Thursday, January 19, 2012

guilty pleasures.

cosmo magazine.
junk food.
vampire diaries.
facebook stalking.

these are the deep dark things
i just can't live without

keep dancing like an angel scout.

my michael wrote me these words. and he has never even seen me dance. he believes in me. and that alone gives me strength to believe in my self.

talk about embarrassing.

oh boy bloggers. i have gone weeks without changing my font size because i couldn't figure the darn thing out anymore. than i found the right button to push for it to give me what i wanted. it was right in front of my face. oh boy. talk about embarrassing.

Friday, January 6, 2012

epiphany.

most of my blog posts lately have been about my lovely missionary. and i think that may be because he is always on my mind. he has been gone for 5 months and a couple weeks. and no i do not have an exact count down (i am not a crazy person). we have been together for 1 year and 7 months. and let me tell you. though it is hard to have him gone. and have to be alone for awhile. i consider myself so blessed.

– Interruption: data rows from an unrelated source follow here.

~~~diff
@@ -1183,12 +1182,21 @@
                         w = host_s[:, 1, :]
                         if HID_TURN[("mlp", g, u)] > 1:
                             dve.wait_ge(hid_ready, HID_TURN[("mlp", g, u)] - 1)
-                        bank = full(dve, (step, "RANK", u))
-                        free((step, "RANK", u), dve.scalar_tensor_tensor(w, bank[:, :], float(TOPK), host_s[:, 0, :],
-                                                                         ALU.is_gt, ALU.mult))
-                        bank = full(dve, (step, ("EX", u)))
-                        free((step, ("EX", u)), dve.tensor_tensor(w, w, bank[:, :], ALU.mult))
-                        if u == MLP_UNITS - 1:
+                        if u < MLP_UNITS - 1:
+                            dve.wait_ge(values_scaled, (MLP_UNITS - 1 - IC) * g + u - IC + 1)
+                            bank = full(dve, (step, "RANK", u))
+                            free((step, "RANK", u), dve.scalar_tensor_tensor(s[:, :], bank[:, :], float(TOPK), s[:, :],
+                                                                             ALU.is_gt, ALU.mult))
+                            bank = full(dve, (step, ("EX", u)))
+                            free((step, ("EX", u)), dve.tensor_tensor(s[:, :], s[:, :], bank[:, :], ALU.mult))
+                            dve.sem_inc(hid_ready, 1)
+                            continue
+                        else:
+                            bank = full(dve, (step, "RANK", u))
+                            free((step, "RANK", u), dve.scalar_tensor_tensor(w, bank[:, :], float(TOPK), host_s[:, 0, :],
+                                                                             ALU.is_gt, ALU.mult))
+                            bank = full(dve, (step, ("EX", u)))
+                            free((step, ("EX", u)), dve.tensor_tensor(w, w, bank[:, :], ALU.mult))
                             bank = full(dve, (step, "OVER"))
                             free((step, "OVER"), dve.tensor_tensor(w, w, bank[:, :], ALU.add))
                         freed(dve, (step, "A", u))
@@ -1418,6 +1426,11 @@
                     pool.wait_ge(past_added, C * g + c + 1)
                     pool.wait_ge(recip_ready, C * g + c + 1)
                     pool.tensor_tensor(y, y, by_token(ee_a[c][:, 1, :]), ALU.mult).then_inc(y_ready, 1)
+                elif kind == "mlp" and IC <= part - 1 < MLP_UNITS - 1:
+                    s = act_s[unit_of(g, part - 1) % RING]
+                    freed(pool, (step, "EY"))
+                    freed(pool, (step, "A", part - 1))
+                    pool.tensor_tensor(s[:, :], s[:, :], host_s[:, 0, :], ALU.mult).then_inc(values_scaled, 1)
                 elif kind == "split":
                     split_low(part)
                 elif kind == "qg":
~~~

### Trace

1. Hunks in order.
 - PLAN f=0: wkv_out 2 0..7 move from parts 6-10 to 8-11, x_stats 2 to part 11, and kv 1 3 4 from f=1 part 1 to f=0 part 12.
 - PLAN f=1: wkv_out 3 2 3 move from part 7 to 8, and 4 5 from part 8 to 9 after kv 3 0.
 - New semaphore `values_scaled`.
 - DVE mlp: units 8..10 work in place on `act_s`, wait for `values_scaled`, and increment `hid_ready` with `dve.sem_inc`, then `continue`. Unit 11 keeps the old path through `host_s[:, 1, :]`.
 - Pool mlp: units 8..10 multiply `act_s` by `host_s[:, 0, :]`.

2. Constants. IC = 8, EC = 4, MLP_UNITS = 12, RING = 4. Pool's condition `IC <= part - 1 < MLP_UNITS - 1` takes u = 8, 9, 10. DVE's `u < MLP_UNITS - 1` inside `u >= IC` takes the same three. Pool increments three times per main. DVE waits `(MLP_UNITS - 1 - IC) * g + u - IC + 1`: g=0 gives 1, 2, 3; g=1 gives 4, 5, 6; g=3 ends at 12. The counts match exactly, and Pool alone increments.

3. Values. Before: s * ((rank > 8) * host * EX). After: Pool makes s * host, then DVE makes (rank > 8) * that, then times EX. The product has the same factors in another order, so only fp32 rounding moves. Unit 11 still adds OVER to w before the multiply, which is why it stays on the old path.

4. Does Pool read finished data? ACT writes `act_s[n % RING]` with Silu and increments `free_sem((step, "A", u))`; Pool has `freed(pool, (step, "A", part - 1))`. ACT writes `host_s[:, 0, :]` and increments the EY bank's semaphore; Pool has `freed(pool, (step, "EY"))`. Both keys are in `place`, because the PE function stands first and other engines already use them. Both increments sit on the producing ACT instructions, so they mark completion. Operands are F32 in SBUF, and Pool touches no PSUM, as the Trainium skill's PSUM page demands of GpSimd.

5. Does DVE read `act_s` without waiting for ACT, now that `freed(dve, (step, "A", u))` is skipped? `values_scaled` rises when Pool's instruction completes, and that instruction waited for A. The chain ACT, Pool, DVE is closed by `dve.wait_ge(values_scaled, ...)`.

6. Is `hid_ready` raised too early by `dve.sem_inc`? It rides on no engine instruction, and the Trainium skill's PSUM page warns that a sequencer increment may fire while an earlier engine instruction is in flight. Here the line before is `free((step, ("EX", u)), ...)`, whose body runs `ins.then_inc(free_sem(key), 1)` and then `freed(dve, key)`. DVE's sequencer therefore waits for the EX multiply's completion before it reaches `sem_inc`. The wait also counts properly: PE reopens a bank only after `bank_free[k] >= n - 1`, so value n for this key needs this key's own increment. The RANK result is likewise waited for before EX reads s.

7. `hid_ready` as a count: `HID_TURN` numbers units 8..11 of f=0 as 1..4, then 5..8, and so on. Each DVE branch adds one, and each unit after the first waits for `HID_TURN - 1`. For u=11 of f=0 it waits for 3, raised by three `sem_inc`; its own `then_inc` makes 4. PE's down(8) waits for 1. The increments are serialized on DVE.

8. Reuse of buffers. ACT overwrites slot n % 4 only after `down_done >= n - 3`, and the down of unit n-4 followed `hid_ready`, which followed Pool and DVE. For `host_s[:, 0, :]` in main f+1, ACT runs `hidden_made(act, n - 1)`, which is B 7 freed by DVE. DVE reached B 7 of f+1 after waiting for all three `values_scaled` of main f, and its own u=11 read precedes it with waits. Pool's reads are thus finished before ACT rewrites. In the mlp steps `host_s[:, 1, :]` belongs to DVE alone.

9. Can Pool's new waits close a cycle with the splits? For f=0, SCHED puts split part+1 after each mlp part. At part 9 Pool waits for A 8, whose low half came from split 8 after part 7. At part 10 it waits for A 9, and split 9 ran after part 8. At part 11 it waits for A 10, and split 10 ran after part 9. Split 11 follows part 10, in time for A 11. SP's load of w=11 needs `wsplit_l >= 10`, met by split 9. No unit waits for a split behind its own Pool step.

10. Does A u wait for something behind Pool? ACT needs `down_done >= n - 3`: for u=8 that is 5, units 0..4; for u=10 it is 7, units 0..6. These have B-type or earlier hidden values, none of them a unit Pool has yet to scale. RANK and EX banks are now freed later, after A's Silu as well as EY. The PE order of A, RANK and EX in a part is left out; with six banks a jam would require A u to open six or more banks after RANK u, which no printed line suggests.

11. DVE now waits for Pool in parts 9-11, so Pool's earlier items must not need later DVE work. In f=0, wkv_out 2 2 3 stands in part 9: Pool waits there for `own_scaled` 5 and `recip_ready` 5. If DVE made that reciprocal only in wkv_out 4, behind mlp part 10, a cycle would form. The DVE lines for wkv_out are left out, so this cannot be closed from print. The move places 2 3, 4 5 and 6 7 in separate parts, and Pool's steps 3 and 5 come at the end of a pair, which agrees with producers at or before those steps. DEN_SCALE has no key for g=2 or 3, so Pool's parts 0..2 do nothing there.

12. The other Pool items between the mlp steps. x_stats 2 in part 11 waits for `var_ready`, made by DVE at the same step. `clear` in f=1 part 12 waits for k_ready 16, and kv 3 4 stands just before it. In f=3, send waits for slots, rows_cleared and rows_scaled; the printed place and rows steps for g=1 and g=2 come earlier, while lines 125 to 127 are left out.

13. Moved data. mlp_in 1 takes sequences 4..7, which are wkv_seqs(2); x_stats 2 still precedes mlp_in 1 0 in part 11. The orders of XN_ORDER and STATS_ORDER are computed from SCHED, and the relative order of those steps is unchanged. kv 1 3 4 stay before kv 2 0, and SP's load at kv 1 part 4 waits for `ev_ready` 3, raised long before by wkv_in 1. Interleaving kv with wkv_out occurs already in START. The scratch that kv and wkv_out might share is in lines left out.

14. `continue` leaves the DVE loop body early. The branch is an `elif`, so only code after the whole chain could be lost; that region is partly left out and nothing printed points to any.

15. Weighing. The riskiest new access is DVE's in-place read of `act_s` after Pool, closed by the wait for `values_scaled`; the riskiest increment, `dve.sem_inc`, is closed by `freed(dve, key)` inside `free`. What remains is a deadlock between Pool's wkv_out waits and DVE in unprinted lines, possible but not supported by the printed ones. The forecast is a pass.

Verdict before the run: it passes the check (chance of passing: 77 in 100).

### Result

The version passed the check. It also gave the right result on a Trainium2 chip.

i got straight a's this semester. which i guarentee would not have happened if he were with me.

i have gotten to know his family on a level that is completely wonderful. his sister is one of my bestest best friends and i really feel like i am one of the bybee's. and i wouldn't have really gotten to know them on this level if he were here.

i wouldn't be as patient as i am becoming if he were here. it takes alot of work to have him be away from me, but i know that because he is out serving the lord and i am waiting, i will be a more patient and loving mother one day.

if he weren't gone i would probably be married to him by now. and though i love him with all of my heart, i am not ready to be married yet. i have a lot of growing up to do before i will be. and maybe i will be ready in two year maybe in 10. but having this time to be independent is really helping me out.

if he weren't gone i wouldn't get to recieve his letters (right now once a month). i have always been old fashioned and i love that though he is gone i can read his letters and feel his love not only for me, but for his lord and the people of his mission. he is really becoming the man i want to have forever.



i had this epiphany just now. it is hard to have him away, but i am being blessed because he is. i worry, i pray, and i can't get him off my mind. this is a love i wouldn't trade for anything in the world.

i know we can make it work.

gems.



mine and michael bowman's love bowl when we went to color me mine on our anniversary.



michael bowman and i at his family yard sale. we found a giant mirror.


these are some little gem's i found from my lovely's mobile upload folder. remembering makes me really happy.